Эрвин тронул пальцем беспокоящее место и влил каплю сiлы, впрочем, не для того, чтобы уменьшить неприятные ощущения, а чтобы скорее вернуться в форму — пора бы уже размяться, но пока не живут все открытые ранения, этого делать не стоило. Просто он опять чувствовал себя человеком!
Утихающая боль в избитом теле, впечатления от общения с новыми и старыми знакомыми и предвкушение предстоящей работы давали энергию, будили жажду жизни, и Эрвин, как никогда, чувствовал, что жив. И это было восхитительное ощущение! Он лежал и улыбался, ощущая, как работает сiла в организме и как мелкими пузырьками бурлит радость, потребность в движении и желание куда-то бежать, что-то делать…
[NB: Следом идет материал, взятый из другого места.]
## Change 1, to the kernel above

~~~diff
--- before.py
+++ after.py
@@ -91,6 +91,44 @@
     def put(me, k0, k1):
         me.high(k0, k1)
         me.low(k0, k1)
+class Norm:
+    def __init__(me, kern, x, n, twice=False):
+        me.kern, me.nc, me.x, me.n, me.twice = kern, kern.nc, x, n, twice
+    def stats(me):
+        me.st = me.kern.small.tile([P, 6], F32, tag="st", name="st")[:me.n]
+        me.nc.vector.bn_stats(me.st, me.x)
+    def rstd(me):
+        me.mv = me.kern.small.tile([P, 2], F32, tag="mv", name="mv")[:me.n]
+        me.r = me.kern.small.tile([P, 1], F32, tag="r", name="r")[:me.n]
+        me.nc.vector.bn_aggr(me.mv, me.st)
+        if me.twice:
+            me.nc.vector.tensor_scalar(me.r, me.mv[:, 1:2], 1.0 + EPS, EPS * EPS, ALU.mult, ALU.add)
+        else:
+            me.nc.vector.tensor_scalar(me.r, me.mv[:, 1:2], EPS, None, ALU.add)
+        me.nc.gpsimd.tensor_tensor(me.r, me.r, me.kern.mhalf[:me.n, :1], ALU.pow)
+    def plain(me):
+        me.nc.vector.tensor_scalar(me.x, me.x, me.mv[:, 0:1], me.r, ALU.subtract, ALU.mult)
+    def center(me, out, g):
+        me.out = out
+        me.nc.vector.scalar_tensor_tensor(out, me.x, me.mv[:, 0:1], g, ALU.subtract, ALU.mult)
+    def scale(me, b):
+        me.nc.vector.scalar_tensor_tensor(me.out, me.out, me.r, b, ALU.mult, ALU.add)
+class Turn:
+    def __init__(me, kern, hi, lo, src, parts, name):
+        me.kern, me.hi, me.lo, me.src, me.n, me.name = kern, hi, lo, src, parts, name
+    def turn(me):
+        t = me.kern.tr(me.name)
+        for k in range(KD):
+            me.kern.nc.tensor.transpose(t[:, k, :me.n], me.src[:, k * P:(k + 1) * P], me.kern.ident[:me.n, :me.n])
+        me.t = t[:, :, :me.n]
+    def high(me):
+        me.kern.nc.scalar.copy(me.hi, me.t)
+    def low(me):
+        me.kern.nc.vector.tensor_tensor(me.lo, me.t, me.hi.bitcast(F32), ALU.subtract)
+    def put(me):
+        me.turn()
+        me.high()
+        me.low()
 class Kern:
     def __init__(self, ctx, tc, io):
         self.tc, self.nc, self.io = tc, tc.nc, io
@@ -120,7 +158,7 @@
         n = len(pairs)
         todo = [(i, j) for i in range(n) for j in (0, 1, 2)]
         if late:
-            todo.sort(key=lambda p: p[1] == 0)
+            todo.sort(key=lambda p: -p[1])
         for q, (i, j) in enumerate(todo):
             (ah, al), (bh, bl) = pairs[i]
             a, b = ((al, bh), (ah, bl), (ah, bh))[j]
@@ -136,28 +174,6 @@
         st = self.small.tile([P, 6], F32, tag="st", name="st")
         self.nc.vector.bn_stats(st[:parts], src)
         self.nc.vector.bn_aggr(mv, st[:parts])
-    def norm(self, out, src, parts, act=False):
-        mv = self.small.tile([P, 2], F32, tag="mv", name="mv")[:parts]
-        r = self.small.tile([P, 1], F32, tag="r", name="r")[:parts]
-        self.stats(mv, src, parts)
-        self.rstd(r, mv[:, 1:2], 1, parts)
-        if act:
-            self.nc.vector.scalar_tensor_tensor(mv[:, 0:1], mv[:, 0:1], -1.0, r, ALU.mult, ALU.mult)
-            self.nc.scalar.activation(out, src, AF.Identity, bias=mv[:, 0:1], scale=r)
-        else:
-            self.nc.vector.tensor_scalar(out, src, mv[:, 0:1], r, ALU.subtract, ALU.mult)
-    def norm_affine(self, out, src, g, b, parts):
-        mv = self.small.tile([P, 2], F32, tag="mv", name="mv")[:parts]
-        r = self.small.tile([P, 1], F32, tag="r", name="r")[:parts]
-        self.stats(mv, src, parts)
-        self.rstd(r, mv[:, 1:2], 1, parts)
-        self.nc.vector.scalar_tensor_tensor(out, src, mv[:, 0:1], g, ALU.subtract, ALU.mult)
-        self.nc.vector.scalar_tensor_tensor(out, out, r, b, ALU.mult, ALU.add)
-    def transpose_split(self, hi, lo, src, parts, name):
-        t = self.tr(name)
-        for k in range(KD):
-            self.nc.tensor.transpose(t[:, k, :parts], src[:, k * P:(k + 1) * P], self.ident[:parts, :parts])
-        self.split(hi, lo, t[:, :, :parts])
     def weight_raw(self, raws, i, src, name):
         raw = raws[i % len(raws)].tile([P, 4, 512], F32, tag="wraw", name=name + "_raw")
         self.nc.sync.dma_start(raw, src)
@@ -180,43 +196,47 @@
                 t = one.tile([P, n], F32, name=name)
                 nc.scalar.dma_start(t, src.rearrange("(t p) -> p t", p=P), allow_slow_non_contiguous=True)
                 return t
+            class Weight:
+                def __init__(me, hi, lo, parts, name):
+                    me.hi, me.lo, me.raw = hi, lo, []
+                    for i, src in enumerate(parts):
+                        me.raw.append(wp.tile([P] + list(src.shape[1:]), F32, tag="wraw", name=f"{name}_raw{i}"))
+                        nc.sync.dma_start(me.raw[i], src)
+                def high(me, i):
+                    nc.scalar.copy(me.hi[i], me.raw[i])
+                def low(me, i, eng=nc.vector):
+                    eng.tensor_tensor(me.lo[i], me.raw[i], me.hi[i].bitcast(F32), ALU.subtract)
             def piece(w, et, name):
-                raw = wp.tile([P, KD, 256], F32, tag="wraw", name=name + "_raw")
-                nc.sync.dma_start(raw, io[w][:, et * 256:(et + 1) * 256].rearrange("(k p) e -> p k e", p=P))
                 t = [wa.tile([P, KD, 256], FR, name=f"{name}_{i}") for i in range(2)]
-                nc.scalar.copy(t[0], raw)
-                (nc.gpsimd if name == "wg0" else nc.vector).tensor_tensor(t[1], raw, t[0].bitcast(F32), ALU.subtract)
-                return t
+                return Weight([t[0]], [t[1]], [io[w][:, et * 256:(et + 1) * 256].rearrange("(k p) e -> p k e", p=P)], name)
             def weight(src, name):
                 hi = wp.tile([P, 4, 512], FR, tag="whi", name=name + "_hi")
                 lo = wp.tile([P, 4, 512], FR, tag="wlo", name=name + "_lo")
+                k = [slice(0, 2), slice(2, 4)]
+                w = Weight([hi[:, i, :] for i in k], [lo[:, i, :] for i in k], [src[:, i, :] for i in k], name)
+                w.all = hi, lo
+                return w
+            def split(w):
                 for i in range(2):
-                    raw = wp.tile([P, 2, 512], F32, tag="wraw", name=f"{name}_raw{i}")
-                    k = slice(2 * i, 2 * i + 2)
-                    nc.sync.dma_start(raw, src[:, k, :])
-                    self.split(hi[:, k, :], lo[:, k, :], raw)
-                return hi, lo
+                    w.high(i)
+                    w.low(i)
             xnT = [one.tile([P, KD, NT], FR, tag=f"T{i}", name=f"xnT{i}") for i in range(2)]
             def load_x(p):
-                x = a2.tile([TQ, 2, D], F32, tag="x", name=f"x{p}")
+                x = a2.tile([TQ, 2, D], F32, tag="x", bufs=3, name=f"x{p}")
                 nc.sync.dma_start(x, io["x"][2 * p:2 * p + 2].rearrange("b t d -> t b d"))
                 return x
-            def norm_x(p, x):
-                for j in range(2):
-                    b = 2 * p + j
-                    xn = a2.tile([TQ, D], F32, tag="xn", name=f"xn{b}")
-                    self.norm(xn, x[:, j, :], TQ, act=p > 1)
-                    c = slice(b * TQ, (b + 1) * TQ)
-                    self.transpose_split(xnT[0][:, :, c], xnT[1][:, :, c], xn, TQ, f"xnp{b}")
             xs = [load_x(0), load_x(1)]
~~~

Острый слух охранителя уловил звук тихих шагов по ответвлению Корней, ведущему к его камере. Это явно была не нахальная девица, а кто-то более крупный, хоть пористый пол и сильно глушил звуки, мешая оценить незваного гостя. Эрвин не стал подниматься, а сделал вид, что вывернувшая из-за поворота фигура была для него неожиданностью. В сумраке Корней прорисовались огромный рост и широкие плечи. Точно — тот здоровяк, что притащил его сюда.
Мужчина подошел и замер перед сетью, высматривая за ней пленника. Глаза прищурены, фигура напряжена, а в руке — бумаги.
— Что, пришел проверить не сдох ли я?
Арта под пальцами перетекла из расслабленной позы в напружиненную и готовую к атаке, но, умница, без единого звука. Вот за что Эрвин уважал породу кошачьих и всегда у них учился, так это за тихую боевую готовность в любую секунду, из любого состояния и положения.
Но вопрос остался без ответа — посетитель только скривился и молча попытался запихнуть желтоватые листки в ячейку сети прямо на уровне своих глаз.
— Ой, это какая-то детская игра? — снова попытался подковырнуть его Эрвин, не двигаясь с места и ощущая, как Арта чуть перебирает лапами, готовая атаковать. Прижал её ладонью к полу — спокойнее, угрозы нет. Тело хищника замерло, хотя и не расслабилось.
Здоровяк зыркнул с неприкрытой злостью, но снова промолчал, продолжая запихивать сквозь сеть слишком большой для ячейки в этом месте рулончик.
— Ты приглашаешь меня на свиданье? Но зачем? — Эрвин рассчитывал повеселиться, но парень оказался крут: тонкие волокнистые бумажки, не влезая в маленькое отверстие, мялись и рвались, и он злобно плюнул и бросил их на пол.